‘The Classical Life: How to Promote Yourself as a Young Performer’ is a selfhelp guide that consists of three parts, a Consulting Part, an Autobiographic Part and a Research Part.
In the Consulting Part I have shared insights about how to promote yourself as an aspiring performing artist so as to attract the support of record companies and concert agents and their management and marketing services. While there is no standard recipe for this to happen in your creative life, you can well prepare yourself in one or the other way so as to make it more likely to happen!
In the Autobiographic Part I have shared my own accidented music story, based on the insight that there is no exception from the rule that outstanding musical performers all come from intact and supportive homes. Having myself suffered from abuse in early childhood with no support for my talent, and no attention to my repeated requests for piano lessons, it is no wonder that I ended up becoming a lawyer, as this was what was expected from me, becoming a late starter at the piano at age 18. But the real breakthrough in nurturing my talent occurred only in my sixties, that is, quite recently, with extraordinary changes in my mind and body that led to a liberation from all technical handicaps and their psychological correlates. In one word, I was set free to experience the thrill of a learning process that others go through in childhood and youth.

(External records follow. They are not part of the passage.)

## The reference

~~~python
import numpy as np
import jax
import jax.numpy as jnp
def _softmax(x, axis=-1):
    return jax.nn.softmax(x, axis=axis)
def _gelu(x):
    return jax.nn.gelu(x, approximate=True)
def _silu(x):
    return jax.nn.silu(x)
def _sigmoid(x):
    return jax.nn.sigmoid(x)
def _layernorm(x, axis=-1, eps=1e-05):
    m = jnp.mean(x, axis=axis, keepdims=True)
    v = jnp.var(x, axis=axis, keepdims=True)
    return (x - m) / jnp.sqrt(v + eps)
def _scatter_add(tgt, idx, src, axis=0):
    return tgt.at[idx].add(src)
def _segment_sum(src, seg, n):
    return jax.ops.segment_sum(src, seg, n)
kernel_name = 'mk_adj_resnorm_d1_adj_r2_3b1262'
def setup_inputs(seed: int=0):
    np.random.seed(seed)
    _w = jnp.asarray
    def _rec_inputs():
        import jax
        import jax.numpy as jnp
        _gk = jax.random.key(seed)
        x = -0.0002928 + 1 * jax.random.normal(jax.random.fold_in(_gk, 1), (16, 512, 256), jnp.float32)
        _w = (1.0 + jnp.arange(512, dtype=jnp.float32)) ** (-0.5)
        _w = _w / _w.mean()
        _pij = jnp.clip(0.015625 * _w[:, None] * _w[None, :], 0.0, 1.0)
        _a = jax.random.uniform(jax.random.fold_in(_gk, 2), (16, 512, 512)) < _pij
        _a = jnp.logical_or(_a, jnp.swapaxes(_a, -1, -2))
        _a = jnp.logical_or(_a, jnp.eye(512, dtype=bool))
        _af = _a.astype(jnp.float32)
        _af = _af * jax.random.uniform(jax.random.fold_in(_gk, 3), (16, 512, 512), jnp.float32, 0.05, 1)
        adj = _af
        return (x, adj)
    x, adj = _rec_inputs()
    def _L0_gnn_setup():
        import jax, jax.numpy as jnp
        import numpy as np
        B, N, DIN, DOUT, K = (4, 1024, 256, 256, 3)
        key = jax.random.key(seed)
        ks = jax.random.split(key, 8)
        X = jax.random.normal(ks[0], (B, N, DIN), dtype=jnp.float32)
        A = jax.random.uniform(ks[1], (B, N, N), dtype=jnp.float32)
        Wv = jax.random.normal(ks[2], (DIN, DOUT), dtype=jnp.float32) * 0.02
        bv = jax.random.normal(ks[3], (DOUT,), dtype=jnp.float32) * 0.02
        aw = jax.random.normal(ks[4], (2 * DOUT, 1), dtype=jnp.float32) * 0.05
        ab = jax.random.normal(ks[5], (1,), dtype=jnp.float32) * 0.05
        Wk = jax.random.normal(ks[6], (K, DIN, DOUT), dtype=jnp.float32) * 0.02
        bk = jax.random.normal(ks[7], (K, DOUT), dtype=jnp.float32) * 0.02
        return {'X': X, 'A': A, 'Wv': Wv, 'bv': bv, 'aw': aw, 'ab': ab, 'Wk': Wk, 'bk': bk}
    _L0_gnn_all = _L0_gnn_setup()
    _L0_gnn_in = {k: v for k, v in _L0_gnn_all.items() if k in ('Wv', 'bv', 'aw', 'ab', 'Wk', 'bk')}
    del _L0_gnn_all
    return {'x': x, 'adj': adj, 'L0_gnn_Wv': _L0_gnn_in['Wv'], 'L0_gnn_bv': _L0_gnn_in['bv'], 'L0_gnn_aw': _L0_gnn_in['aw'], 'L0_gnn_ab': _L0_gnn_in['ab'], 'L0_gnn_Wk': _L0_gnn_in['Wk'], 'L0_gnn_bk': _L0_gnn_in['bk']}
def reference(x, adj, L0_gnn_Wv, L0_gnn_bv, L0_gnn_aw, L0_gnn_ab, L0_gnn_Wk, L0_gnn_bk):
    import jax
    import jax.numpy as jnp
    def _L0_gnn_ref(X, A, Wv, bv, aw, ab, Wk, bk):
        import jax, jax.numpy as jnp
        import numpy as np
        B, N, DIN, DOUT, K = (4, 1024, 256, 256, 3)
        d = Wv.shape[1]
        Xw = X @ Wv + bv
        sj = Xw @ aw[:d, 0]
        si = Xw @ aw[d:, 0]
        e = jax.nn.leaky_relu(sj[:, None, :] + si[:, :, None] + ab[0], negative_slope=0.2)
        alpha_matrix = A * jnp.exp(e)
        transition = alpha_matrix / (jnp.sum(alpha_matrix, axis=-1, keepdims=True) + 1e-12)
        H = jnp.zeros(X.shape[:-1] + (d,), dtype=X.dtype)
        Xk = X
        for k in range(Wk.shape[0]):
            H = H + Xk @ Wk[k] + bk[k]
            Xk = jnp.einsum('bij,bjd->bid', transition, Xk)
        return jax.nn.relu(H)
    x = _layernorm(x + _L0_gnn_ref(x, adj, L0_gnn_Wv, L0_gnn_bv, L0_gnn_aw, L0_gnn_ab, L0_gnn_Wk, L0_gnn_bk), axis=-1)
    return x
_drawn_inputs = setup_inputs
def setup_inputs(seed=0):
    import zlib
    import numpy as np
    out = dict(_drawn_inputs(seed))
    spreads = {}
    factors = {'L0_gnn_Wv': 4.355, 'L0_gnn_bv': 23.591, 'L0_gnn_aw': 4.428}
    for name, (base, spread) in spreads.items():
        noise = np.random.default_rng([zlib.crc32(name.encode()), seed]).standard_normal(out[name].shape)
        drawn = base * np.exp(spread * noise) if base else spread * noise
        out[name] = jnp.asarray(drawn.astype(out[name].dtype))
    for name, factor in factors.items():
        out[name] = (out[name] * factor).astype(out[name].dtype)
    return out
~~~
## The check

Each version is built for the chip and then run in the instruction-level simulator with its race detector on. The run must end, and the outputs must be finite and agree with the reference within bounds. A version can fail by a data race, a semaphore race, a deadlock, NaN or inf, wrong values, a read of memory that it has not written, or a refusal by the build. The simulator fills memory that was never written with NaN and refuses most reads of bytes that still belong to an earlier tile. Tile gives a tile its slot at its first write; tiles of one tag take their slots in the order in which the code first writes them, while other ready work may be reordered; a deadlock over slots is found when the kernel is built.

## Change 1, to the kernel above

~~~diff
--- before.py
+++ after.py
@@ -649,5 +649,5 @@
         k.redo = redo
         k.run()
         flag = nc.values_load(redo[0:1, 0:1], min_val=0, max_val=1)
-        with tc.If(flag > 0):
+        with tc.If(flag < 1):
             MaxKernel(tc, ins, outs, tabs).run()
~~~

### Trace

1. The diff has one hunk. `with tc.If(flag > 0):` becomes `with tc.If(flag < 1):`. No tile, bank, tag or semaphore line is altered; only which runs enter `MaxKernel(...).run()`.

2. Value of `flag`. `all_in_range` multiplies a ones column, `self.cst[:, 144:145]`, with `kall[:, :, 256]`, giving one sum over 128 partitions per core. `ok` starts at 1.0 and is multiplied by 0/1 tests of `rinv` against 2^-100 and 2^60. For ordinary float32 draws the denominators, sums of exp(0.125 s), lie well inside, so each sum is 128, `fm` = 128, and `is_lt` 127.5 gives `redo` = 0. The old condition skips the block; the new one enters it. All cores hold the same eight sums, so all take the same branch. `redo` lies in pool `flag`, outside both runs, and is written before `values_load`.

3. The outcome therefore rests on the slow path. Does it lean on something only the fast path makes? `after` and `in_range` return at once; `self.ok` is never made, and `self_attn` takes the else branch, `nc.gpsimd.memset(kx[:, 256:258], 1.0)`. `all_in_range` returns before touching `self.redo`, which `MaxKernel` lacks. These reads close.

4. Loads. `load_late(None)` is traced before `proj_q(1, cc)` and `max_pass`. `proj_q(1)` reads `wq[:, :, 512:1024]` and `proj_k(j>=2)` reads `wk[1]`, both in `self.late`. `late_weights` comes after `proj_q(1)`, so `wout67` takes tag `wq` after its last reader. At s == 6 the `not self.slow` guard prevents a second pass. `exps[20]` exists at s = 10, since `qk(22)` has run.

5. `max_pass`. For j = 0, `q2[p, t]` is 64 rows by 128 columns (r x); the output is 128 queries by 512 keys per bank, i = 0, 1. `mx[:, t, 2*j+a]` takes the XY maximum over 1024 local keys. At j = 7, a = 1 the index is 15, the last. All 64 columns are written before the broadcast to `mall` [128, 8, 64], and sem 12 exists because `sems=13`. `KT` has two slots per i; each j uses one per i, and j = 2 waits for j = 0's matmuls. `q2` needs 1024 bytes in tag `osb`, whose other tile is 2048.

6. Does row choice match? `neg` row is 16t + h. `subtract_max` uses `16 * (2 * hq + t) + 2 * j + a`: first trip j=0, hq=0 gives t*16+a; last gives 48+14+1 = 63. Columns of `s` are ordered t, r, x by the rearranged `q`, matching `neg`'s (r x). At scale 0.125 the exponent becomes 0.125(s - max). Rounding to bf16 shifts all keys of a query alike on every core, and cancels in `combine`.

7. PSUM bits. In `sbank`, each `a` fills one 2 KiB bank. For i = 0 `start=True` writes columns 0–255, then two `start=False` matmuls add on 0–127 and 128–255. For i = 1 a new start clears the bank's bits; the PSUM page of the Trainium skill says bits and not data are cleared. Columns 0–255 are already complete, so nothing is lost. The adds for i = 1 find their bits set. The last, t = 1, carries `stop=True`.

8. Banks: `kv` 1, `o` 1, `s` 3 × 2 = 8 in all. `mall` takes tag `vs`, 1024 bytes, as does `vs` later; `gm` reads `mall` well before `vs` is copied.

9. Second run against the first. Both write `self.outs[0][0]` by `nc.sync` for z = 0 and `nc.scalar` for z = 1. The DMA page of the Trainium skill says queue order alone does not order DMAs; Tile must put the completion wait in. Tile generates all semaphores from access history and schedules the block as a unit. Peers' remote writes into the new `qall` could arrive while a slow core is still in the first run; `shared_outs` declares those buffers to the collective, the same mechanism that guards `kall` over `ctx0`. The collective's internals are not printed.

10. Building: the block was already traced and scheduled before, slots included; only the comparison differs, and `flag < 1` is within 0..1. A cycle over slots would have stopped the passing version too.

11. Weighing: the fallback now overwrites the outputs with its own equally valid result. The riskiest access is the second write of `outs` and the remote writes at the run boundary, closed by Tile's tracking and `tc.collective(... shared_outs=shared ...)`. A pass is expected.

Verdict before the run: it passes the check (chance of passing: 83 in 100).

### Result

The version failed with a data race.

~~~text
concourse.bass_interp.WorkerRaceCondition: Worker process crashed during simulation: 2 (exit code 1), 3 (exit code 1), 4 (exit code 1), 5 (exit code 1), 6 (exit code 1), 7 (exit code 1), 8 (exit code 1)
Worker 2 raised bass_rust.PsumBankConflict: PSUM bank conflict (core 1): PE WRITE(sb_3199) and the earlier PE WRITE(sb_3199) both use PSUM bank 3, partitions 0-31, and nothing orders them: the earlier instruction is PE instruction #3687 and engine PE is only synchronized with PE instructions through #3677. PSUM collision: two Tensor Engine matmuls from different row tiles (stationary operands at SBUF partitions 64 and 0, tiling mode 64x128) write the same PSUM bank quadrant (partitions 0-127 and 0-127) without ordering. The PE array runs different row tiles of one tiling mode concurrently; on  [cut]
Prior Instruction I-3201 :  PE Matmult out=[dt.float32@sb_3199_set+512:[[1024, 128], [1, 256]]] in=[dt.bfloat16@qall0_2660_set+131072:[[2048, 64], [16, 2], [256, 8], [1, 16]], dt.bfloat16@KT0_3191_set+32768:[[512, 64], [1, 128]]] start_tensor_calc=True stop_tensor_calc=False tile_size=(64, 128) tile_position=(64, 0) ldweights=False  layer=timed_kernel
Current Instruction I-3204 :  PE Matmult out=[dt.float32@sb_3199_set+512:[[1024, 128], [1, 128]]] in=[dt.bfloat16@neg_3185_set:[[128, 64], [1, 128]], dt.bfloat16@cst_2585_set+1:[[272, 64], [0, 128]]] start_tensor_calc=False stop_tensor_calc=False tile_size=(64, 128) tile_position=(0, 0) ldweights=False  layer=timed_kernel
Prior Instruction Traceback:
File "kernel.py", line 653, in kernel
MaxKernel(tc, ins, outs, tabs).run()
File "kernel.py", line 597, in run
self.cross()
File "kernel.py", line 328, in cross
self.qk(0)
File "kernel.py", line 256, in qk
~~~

In the Research Part I share the story about a letter I have written to Maestro Svjatoslav Richter back in 1982, and present my genius research on the late Russian pianist of world renown. I also analyze the pianistic genius of Claudio Arrau, who was via his teacher Martin Krause directly resourced with Franz Liszt’s revolutionary piano method, and compare the two pianists by analyzing their rendering of Franz Liszt’s B Minor Sonata and Schubert’s D958 Sonata.